Re: [RFC PATCH 0/7] locking/rtqspinlock: Realtime queued spinlocks
From: Waiman Long
Date: Wed Jan 04 2017 - 10:26:08 EST
On 01/04/2017 07:49 AM, Peter Zijlstra wrote:
> On Tue, Jan 03, 2017 at 01:00:23PM -0500, Waiman Long wrote:
>> This patchset introduces a new variant of queued spinlocks - the
>> realtime queued spinlocks. The purpose of this new variant is to
>> support real spinlock in a realtime environment where high priority
>> RT tasks should be allowed to complete its work ASAP. This means as
>> little waiting time for spinlocks as possible.
>>
>> Non-RT tasks will wait for spinlocks in the MCS waiting queue as
>> usual. RT tasks and interrupts will spin directly on the spinlocks
>> and use the priority value in the pending byte to arbitrate who get
>> the lock first.
>>
>> Patch 1 removes the unused spin_lock_bh_nested() API.
>>
>> Patch 2 introduces the basic realtime queued spinlocks where the
>> pending byte is used for storing the priority of the highest priority
>> RT task that is waiting on the spinlock. All the RT tasks will spin
>> directly on the spinlock instead of waiting in the queue.
>>
>
> OK, so a single numerical field isn't sufficient to describe priority
> anymore, since we added DEADLINE support things have gotten a lot more
> complex.
>From what I read from the code, DL tasks all have the same priority that
is higher than any of the RT tasks. So you mean DL tasks have other
property that kind of categorizing them into different sub-priorities
that is not being reflected in their priority level. Is that right?
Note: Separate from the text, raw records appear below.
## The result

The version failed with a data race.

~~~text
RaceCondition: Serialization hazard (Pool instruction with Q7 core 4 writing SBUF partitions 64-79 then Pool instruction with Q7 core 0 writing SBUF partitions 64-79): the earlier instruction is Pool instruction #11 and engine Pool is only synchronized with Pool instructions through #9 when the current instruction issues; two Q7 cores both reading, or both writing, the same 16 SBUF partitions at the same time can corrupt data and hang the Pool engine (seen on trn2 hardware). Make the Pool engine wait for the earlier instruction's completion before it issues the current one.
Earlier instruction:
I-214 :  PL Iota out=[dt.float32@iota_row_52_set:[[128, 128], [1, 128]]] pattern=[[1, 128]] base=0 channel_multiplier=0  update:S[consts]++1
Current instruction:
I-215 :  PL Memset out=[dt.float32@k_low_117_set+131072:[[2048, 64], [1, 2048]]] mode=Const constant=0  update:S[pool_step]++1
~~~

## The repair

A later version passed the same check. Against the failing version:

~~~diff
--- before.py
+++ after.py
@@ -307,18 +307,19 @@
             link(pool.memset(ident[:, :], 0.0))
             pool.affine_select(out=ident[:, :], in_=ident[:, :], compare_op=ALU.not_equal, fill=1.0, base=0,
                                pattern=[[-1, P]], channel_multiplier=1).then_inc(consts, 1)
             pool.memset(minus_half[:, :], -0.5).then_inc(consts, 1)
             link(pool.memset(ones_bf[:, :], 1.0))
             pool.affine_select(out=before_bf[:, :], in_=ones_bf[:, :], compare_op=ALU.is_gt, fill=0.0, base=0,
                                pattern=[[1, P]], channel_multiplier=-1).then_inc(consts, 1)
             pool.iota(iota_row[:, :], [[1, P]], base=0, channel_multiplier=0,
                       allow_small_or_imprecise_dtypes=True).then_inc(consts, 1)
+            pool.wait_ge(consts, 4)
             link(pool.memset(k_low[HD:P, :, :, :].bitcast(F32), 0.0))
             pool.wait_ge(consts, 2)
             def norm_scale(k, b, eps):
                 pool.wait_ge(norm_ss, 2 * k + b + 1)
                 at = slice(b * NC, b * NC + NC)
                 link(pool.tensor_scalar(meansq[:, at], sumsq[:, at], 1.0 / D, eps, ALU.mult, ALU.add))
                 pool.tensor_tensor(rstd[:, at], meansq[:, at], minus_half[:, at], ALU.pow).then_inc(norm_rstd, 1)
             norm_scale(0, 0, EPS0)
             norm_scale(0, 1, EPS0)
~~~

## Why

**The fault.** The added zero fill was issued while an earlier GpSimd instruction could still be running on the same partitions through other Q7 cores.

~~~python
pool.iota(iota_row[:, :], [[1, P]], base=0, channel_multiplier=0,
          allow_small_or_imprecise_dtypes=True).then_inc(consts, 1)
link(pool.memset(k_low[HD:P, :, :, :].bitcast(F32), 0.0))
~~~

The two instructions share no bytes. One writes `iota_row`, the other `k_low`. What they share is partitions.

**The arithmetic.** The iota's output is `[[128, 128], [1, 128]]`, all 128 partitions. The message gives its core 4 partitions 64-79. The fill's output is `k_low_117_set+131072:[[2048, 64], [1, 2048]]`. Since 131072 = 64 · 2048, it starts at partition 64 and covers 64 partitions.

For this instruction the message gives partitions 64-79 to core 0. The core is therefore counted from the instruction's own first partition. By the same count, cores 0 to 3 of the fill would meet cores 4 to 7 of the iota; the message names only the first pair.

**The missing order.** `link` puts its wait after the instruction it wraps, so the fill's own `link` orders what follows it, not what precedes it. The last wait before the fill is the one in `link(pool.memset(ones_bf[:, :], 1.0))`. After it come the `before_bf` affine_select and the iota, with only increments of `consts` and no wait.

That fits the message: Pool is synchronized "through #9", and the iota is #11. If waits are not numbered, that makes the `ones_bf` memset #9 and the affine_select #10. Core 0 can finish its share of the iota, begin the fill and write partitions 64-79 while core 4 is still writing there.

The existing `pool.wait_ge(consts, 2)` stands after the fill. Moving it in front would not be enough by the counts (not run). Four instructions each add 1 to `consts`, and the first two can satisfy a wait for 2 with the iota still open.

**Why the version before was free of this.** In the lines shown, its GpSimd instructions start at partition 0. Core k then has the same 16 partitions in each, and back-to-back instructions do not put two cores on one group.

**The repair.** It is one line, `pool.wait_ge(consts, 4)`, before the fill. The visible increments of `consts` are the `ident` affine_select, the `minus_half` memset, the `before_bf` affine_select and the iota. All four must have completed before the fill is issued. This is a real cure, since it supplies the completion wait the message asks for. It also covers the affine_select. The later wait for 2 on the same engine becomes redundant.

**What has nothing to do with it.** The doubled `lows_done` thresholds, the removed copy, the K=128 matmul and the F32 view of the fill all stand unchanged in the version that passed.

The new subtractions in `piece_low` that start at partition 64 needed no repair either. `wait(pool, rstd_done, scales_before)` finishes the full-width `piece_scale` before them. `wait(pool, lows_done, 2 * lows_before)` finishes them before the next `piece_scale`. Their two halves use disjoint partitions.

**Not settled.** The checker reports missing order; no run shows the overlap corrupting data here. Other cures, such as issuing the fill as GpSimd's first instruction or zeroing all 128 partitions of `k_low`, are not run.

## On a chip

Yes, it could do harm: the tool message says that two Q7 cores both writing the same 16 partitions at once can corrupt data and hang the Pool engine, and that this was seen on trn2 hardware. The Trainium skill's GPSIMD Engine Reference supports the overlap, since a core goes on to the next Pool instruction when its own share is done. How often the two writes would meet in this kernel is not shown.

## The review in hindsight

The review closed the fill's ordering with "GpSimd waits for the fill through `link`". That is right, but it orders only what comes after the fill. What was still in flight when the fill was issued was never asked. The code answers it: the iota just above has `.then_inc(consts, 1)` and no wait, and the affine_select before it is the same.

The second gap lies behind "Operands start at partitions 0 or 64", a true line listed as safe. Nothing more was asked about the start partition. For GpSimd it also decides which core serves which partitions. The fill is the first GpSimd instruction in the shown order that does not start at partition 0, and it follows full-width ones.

> Also, the whole approach worries me, it has the very real possibility of
> re-introducing a bunch of starvation cases avoided by the fair lock.
Starvation can happen when there is a constant stream of RT or DL tasks
grabbing the lock, or when there is an interrupt storm. However I am
making the assumption that RT systems should have sufficient resource
available that the RT tasks won't saturate the hardware or we can't have
RT guarantee in this case.
> Is there a real problem with -RT that inspired these patches?
I know that in -RT kernel, all the non-raw spinlocks are replaced by
rtmutex which is a sleeping lock. This can have a real performance
impact on systems with more than a few cores. The rtmutex isn't fair either.
Do you think it is better to keep the raw spinlocks fair and only have
the non-raw spinlocks use the RT version?